Ebola: soro ‘mágico’ usado em americanos infectados é negado para africanos

08/08/2014 08:00 Atualizado: 07/08/2014 23:52

Três dos mais prestigiados especialistas mundiais no vírus do ebola afirmaram que os tratamentos com drogas experimentais que foram oferecidos a dois missionários norte-americanos na Libéria têm de ser também oferecidos às milhares de pessoas infectadas na África Ocidental.

Depois de Kent Brantly e Nancy Writebol terem contraído a doença ao tratarem pacientes na Libéria, ambos foram transferidos para uma unidade de isolamento especializada em Atlanta, nos EUA. Embora permaneçam ainda fracos – não havendo nenhuma maneira de saber nesta fase em que medida o soro experimental (ZMapp) pode ou não ter sido responsável pela recuperação – o fato de terem sido dois americanos a se beneficiarem – em primeiro lugar – da “cura” gerou críticas e recriminações que ecoaram por toda a África Ocidental.

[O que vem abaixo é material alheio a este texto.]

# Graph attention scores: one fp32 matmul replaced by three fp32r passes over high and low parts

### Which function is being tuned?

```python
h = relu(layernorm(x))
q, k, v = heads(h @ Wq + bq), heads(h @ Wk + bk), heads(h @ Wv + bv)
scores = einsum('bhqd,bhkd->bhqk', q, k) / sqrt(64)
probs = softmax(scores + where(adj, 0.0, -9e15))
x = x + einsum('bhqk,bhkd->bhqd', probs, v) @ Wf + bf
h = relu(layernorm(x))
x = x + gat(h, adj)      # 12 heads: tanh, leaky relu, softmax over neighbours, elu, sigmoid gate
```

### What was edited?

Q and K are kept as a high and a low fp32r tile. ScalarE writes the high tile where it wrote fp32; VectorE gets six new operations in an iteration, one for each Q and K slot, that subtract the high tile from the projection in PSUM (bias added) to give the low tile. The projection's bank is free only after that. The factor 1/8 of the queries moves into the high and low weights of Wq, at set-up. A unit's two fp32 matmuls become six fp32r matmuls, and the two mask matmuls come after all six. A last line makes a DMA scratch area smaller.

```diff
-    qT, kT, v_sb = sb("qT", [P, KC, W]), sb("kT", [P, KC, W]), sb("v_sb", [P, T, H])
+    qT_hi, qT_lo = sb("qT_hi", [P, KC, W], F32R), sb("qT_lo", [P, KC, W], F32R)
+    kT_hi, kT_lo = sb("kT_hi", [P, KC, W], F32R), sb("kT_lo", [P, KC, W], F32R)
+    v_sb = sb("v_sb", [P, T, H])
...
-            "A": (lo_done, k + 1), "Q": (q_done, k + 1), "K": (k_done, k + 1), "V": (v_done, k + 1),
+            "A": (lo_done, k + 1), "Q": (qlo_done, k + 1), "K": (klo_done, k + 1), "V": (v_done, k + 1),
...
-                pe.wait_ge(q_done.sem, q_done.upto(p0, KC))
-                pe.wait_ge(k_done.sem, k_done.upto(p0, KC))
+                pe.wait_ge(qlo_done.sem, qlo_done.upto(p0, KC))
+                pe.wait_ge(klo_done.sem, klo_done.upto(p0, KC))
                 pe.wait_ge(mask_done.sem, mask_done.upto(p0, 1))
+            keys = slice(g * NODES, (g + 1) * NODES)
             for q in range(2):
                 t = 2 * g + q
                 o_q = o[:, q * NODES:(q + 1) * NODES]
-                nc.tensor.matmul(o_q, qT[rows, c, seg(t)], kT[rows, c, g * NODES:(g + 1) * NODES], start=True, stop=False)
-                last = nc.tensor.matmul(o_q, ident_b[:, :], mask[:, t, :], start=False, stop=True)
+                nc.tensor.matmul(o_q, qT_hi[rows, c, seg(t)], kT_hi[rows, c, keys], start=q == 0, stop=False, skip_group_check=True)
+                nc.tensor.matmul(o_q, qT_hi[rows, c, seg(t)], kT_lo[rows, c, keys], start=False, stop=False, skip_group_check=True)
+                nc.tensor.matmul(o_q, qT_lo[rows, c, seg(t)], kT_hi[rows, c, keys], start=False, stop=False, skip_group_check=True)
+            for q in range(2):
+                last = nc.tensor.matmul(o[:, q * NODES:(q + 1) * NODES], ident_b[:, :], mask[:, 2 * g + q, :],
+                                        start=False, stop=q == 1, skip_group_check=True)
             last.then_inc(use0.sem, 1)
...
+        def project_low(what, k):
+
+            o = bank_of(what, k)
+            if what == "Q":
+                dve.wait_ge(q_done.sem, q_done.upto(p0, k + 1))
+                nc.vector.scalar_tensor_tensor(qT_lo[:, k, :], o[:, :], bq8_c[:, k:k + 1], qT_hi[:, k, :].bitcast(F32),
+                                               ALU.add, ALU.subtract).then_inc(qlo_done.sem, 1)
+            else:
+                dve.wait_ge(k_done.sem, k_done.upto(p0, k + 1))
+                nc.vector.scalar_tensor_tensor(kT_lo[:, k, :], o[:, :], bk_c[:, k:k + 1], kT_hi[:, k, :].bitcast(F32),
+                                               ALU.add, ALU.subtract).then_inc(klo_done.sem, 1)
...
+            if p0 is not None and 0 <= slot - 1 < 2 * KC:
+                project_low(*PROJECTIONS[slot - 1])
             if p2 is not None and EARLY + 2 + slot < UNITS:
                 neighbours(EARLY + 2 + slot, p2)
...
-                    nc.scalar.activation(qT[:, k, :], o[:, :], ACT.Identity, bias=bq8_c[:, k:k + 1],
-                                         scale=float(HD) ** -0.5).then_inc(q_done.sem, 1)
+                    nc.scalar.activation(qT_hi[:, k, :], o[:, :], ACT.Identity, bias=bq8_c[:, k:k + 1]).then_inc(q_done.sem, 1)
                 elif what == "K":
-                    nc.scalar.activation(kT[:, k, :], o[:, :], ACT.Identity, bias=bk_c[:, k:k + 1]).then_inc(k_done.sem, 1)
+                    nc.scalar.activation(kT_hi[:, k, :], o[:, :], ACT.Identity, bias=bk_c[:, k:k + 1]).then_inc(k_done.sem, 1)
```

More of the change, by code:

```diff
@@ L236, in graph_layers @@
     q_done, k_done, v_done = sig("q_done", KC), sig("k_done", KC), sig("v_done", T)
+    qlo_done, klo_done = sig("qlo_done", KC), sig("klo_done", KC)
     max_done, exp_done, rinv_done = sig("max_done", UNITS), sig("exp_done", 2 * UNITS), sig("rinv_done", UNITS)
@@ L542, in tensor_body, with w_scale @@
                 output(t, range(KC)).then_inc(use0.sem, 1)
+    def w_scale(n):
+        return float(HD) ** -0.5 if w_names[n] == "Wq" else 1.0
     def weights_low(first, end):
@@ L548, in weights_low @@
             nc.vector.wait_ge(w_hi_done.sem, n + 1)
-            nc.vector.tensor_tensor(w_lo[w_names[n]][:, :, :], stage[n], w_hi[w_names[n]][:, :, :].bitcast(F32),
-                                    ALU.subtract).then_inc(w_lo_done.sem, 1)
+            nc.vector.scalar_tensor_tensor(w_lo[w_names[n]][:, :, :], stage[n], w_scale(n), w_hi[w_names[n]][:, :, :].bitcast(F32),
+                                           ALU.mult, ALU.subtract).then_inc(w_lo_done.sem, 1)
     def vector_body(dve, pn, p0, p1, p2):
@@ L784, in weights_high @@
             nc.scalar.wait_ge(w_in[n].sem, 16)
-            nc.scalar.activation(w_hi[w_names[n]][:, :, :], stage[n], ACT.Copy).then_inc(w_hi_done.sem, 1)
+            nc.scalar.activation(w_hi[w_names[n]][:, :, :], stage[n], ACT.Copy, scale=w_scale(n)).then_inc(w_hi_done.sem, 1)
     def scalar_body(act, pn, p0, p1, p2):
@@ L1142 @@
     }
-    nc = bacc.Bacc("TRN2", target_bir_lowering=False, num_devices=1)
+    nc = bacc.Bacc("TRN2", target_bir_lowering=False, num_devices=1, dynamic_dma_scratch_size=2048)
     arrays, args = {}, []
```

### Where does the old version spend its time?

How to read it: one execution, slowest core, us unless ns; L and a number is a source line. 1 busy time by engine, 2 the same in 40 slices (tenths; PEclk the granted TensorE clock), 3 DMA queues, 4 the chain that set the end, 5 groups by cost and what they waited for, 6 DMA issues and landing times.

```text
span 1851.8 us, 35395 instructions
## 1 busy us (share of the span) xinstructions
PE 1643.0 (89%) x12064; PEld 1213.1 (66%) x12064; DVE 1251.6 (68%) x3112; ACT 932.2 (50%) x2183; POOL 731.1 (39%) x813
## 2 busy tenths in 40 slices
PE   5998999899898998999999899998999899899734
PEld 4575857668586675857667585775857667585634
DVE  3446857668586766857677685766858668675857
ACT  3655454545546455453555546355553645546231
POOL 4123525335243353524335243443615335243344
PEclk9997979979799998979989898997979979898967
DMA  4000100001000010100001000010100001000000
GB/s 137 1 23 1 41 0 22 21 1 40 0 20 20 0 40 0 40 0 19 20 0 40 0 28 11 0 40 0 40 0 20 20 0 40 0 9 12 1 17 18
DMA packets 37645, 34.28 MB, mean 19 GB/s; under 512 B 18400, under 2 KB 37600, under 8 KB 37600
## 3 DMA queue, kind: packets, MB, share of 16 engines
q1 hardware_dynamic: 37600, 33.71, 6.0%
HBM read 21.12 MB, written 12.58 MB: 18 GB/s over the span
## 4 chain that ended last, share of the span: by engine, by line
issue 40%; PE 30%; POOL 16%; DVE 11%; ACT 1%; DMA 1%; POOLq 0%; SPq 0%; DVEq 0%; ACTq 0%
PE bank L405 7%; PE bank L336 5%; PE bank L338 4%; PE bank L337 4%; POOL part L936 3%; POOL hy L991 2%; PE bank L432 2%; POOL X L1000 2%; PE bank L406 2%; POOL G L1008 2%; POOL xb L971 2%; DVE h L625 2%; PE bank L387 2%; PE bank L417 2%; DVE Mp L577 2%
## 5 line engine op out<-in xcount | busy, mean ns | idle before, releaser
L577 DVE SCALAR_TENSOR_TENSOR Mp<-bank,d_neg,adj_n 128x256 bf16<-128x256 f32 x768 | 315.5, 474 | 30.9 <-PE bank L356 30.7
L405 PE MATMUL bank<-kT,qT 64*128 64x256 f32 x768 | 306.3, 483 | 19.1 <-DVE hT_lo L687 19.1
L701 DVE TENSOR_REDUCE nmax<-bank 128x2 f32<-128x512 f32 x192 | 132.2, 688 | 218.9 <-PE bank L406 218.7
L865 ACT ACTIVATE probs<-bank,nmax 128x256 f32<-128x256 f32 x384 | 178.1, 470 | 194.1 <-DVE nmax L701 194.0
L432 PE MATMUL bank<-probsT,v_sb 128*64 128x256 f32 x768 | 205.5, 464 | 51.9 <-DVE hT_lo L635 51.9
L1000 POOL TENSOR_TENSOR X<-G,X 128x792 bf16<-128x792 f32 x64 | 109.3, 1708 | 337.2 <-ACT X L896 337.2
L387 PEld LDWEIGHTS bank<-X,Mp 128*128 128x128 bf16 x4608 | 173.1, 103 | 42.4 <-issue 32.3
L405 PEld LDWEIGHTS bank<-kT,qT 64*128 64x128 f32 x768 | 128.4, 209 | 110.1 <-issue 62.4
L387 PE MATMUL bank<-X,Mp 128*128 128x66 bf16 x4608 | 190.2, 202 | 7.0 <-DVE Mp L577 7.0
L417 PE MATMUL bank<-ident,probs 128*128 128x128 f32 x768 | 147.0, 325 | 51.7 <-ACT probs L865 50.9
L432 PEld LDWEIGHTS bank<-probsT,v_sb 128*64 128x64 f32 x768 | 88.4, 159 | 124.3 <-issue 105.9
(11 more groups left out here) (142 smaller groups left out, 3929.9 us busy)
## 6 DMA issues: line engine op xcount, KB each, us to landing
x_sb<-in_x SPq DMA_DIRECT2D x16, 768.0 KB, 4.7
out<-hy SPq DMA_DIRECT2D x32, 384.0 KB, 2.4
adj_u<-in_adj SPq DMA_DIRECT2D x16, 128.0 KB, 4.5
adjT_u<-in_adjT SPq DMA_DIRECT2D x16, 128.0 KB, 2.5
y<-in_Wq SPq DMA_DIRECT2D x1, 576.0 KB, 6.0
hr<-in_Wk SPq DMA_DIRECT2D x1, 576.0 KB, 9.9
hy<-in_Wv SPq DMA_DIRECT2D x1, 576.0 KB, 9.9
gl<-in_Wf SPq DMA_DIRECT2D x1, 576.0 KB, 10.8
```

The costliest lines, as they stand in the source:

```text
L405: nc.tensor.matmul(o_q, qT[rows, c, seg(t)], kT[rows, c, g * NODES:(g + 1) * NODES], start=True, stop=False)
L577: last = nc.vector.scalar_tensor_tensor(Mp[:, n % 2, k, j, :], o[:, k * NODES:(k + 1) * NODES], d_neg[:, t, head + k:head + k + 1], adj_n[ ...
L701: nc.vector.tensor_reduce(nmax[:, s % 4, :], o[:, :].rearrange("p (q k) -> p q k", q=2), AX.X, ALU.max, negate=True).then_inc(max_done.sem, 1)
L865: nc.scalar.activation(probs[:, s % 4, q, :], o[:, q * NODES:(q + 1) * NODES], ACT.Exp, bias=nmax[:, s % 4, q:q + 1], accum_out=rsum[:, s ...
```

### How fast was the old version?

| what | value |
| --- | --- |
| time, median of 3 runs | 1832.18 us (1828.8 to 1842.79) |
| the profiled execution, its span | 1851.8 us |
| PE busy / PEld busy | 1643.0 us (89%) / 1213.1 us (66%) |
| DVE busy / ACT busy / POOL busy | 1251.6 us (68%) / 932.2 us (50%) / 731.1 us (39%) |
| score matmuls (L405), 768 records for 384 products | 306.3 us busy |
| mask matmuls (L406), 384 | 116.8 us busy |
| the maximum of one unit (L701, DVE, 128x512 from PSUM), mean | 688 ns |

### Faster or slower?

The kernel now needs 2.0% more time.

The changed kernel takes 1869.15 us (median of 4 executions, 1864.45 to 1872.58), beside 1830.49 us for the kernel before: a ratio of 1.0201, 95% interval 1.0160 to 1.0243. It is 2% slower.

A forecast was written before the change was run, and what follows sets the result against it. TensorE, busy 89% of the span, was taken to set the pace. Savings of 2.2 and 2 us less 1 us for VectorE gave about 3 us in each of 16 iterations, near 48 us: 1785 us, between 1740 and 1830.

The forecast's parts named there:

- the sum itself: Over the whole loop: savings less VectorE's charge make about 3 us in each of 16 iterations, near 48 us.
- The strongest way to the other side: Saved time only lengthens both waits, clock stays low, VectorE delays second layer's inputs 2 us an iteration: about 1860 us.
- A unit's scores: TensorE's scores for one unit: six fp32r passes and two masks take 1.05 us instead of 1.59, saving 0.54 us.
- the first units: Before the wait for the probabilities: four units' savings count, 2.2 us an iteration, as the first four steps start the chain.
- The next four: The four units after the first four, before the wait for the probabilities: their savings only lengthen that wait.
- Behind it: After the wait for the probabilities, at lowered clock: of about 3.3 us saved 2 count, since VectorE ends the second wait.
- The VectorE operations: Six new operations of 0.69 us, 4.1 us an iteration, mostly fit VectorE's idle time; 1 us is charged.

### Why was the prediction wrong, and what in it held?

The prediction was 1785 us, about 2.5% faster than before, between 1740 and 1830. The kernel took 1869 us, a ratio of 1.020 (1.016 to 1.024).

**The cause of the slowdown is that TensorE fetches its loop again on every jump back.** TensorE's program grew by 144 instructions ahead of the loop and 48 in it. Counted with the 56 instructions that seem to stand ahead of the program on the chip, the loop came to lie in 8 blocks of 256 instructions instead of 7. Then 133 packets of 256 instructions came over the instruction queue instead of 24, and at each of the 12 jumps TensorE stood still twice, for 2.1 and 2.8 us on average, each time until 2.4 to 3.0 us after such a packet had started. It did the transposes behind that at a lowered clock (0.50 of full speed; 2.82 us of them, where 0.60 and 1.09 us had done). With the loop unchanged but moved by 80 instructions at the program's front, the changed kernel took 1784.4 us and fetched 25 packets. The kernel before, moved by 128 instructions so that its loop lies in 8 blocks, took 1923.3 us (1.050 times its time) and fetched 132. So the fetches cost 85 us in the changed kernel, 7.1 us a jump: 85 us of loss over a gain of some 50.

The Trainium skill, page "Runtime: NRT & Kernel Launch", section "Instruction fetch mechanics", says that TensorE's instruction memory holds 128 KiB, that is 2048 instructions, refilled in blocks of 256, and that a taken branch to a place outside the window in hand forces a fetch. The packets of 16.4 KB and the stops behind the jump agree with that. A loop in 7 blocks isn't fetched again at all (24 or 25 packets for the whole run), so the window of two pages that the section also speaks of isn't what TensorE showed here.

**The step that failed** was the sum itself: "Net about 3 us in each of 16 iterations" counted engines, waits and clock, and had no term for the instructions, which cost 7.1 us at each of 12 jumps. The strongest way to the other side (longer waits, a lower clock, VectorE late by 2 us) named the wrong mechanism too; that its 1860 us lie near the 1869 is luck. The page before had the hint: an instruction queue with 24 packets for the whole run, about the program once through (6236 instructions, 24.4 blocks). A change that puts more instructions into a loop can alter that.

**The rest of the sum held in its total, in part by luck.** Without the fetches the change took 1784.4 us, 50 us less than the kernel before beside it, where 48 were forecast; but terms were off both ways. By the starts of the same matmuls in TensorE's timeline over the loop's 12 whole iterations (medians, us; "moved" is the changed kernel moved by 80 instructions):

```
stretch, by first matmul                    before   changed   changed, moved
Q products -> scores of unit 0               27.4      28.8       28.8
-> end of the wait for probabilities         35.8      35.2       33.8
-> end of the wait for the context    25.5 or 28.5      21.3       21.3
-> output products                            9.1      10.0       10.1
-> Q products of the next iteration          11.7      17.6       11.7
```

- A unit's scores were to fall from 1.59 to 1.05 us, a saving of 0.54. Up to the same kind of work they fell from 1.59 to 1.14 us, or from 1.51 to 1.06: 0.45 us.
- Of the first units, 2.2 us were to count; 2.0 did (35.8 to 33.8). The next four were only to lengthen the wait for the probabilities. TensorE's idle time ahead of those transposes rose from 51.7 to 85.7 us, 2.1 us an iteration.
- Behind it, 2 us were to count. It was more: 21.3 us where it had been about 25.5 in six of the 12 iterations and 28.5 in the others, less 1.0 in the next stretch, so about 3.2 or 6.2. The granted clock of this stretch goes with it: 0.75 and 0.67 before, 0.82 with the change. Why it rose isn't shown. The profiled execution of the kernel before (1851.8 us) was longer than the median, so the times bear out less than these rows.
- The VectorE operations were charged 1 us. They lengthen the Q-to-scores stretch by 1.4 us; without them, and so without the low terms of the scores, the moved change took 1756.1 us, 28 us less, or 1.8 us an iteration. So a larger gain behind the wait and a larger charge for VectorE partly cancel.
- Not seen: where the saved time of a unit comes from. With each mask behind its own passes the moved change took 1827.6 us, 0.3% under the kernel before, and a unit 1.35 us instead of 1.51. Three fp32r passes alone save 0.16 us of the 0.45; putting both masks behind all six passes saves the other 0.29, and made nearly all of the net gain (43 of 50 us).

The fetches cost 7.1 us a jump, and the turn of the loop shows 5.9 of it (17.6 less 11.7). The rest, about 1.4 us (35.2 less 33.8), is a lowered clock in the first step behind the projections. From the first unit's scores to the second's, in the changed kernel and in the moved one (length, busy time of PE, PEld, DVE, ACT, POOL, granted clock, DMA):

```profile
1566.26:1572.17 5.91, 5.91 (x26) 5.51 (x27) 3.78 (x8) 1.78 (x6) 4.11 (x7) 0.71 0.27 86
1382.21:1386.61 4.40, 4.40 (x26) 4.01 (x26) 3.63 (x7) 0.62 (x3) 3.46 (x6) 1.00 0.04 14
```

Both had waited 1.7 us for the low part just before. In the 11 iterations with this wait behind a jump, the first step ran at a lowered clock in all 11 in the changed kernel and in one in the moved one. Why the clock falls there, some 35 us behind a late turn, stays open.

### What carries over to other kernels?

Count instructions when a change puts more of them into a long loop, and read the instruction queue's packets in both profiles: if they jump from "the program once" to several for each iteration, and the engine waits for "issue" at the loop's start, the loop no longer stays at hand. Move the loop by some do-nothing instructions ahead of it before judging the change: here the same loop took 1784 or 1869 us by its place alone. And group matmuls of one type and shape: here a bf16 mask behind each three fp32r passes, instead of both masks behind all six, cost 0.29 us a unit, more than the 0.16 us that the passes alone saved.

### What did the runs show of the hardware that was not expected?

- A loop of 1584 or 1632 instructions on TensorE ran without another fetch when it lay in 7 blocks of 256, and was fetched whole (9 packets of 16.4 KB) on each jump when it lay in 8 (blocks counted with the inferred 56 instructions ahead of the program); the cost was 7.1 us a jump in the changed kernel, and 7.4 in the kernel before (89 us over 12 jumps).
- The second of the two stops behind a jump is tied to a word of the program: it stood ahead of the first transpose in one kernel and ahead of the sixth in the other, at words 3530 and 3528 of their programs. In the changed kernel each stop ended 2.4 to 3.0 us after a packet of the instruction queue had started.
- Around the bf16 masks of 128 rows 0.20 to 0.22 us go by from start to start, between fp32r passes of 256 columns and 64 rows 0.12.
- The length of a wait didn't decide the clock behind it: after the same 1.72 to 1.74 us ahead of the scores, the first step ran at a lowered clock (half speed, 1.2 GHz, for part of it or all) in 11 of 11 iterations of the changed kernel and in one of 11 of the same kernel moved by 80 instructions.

Agora Peter Piot, responsável pela descoberta do ebola em 1976, David Heymann, diretor na área da segurança global e saúde do Chatham House Centre (prestigiado thinktank britânico), e Jeremy Farrar, da Wellcome Trust (fundação de caridade britânica), vieram a público dizer que há numerosas vacinas e medicamentos em estudo que poderiam ser usados para combater o pior surto de todos os tempos deste vírus.

“Os governos africanos devem ter as condições para tomar decisões informadas sobre se devem ou não usar estes produtos – por exemplo, para proteger e tratar o pessoal médico que corre riscos especialmente elevados de infecção”, escrevem os três num comunicado conjunto.

A Organização Mundial de Saúde (OMS), “o único órgão com necessária autoridade internacional” para avançar com estes tratamentos experimentais, “tem de assumir este papel de mais forte liderança”, afirmam. “As terríveis circunstâncias presentes obrigam a uma resposta internacional mais robusta.”

Quase 900 pessoas morreram desde que o surto começou em fevereiro, espalhando-se por comunidades em toda a Guiné, Libéria e Serra Leoa. Algumas variantes do vírus são especialmente perigosas, uma vez que têm taxas de mortalidade de até 90%, embora a atual epidemia esteja matando entre 50 a 60% dos infectados.

O contágio está longe de estar contido e houve repetidos alertas de que a situação estava “fora de controle”. Finalmente, a OMS decidiu reunir-se com vários especialistas para discutir medidas que possam travar o surto. O encontro começou anteontem (6), e dele sairá uma decisão sobre se estamos em uma situação de emergência global.

Um homem que se suspeita que tenha contraído a doença morreu esta quarta-feira na Arábia Saudita. Se confirmado, este será o primeiro caso de uma morte relacionada com o ebola ocorrida fora do continente africano.

Entretanto, uma coordenadora dos Médicos Sem Fronteiras na Serra Leoa advertiu que o país não é capaz de lidar com a situação. Em entrevista à CNN, Anja Wolz disse que a única hipótese do país impedir o agravamento da crise será com a ajuda internacional. Para Wolz é imprescindível que a OMS e o Centro para o Controle e Prevenção de Doenças dos EUA (CDC) se envolvam de forma direta na erradicação do vírus.

“Eu acho que o governo e o Ministério da Saúde aqui na Serra Leoa não tem condições para fazer frente a este surto. Precisamos de muito mais assistência das organizações internacionais – como a OMS, o CDC e outras organizações – para prestarmos auxílio ao governo”, disse. “Continuamos a ver enterros sendo realizados em desacordo com as normas de saúde; as pessoas que os fazem não desinfetam o cadáver; continuamos tendo casos de pacientes que se escondem; ainda temos pacientes ou familiares que fogem porque estão aterrorizados”, concluiu.